• What the exercise asks: Would you please copy exactly the line with "RuntimeError: Attempt to" and all lines that follow it in the data below, through the last one?

======== Information given

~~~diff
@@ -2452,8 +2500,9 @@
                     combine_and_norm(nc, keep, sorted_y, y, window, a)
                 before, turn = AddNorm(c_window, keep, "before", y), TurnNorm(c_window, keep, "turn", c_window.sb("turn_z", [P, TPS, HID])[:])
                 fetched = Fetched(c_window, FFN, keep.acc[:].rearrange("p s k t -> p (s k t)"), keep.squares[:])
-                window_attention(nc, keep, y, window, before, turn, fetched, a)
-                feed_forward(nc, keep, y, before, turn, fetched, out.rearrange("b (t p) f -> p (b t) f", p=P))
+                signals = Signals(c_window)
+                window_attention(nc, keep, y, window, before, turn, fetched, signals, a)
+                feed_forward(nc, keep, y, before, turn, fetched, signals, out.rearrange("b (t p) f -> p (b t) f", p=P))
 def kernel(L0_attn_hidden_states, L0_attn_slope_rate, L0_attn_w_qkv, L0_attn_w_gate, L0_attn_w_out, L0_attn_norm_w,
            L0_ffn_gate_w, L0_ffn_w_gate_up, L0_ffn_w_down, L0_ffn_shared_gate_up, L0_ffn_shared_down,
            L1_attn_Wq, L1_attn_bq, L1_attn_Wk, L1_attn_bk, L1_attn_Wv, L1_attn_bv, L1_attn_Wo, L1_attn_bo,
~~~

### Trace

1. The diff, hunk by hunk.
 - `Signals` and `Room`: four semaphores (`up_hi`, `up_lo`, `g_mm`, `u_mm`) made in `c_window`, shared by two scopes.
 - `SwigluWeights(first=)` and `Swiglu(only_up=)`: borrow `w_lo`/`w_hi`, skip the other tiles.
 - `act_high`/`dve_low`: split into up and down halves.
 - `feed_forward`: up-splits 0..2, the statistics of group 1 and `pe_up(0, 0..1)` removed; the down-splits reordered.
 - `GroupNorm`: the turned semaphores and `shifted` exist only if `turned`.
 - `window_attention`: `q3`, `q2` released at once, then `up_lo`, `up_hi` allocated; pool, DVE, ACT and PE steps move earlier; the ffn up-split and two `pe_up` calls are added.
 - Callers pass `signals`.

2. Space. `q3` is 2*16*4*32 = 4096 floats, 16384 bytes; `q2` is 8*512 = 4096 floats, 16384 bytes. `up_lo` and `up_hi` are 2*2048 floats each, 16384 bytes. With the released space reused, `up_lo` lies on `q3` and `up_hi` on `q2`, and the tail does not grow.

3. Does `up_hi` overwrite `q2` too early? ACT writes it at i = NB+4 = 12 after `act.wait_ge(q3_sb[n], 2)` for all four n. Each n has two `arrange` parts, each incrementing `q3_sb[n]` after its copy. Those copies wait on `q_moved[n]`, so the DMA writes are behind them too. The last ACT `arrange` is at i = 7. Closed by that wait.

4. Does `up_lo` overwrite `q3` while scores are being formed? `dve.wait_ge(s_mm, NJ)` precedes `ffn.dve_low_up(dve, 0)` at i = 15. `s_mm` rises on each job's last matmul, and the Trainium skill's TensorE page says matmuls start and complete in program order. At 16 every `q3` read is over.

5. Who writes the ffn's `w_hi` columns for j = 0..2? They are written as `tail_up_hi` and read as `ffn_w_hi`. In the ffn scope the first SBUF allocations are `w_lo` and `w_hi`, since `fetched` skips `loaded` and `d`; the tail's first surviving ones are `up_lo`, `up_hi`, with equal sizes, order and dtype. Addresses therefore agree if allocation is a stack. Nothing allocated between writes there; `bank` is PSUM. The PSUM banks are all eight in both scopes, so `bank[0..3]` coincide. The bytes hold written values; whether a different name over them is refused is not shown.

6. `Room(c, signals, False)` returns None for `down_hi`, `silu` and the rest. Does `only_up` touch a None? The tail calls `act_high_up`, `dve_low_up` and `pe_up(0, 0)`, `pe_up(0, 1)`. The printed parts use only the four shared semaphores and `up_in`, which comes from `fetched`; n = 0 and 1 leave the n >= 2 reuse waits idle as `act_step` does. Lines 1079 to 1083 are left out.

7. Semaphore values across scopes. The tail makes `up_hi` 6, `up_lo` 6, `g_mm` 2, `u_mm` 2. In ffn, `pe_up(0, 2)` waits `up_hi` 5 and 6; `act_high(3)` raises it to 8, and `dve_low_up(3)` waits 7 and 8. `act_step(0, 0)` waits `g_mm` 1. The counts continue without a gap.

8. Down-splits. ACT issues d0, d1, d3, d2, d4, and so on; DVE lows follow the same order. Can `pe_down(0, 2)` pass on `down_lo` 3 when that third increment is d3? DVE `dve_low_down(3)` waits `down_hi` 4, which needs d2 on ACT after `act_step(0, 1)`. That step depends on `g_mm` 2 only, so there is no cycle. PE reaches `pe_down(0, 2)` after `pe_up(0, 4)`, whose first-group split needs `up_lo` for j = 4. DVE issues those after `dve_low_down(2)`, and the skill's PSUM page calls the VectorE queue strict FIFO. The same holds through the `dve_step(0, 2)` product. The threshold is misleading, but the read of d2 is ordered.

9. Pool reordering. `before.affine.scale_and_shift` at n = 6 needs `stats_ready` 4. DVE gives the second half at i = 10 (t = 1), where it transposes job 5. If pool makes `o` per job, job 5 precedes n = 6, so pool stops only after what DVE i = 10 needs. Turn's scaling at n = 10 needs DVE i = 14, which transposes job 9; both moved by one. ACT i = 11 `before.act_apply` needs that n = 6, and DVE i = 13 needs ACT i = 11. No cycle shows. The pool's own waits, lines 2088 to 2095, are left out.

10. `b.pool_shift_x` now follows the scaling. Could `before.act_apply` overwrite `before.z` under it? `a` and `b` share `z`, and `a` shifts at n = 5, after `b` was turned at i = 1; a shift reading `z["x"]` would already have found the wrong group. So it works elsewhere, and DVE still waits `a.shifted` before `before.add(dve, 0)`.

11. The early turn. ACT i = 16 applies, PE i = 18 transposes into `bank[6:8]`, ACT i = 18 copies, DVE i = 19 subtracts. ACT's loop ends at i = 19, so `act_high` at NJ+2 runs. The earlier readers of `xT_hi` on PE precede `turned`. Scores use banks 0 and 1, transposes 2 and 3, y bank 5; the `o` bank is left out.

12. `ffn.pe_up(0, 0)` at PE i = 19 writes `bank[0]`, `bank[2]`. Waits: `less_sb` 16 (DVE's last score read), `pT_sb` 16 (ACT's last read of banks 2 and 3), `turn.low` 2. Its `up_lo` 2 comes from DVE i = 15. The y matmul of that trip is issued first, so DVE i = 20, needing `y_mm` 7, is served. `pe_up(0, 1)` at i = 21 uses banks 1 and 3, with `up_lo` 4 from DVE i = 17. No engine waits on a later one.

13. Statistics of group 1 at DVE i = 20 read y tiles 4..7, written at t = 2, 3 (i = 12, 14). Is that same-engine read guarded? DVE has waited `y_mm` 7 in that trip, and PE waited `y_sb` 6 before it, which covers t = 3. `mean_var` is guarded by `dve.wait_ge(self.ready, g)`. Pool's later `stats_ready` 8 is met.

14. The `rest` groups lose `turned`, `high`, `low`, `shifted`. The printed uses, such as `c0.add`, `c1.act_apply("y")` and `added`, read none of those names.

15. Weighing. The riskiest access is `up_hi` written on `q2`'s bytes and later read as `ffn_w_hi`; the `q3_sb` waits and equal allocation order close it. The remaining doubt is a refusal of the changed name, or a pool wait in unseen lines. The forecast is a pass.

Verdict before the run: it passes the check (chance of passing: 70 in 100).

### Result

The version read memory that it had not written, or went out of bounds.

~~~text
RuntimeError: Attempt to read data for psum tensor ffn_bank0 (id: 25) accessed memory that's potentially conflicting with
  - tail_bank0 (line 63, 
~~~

================

• Exercise result:
RuntimeError: Attempt to read data for psum tensor ffn_bank0 (id: 25) accessed memory that's potentially conflicting with
  - tail_bank0 (line 63, 
~~~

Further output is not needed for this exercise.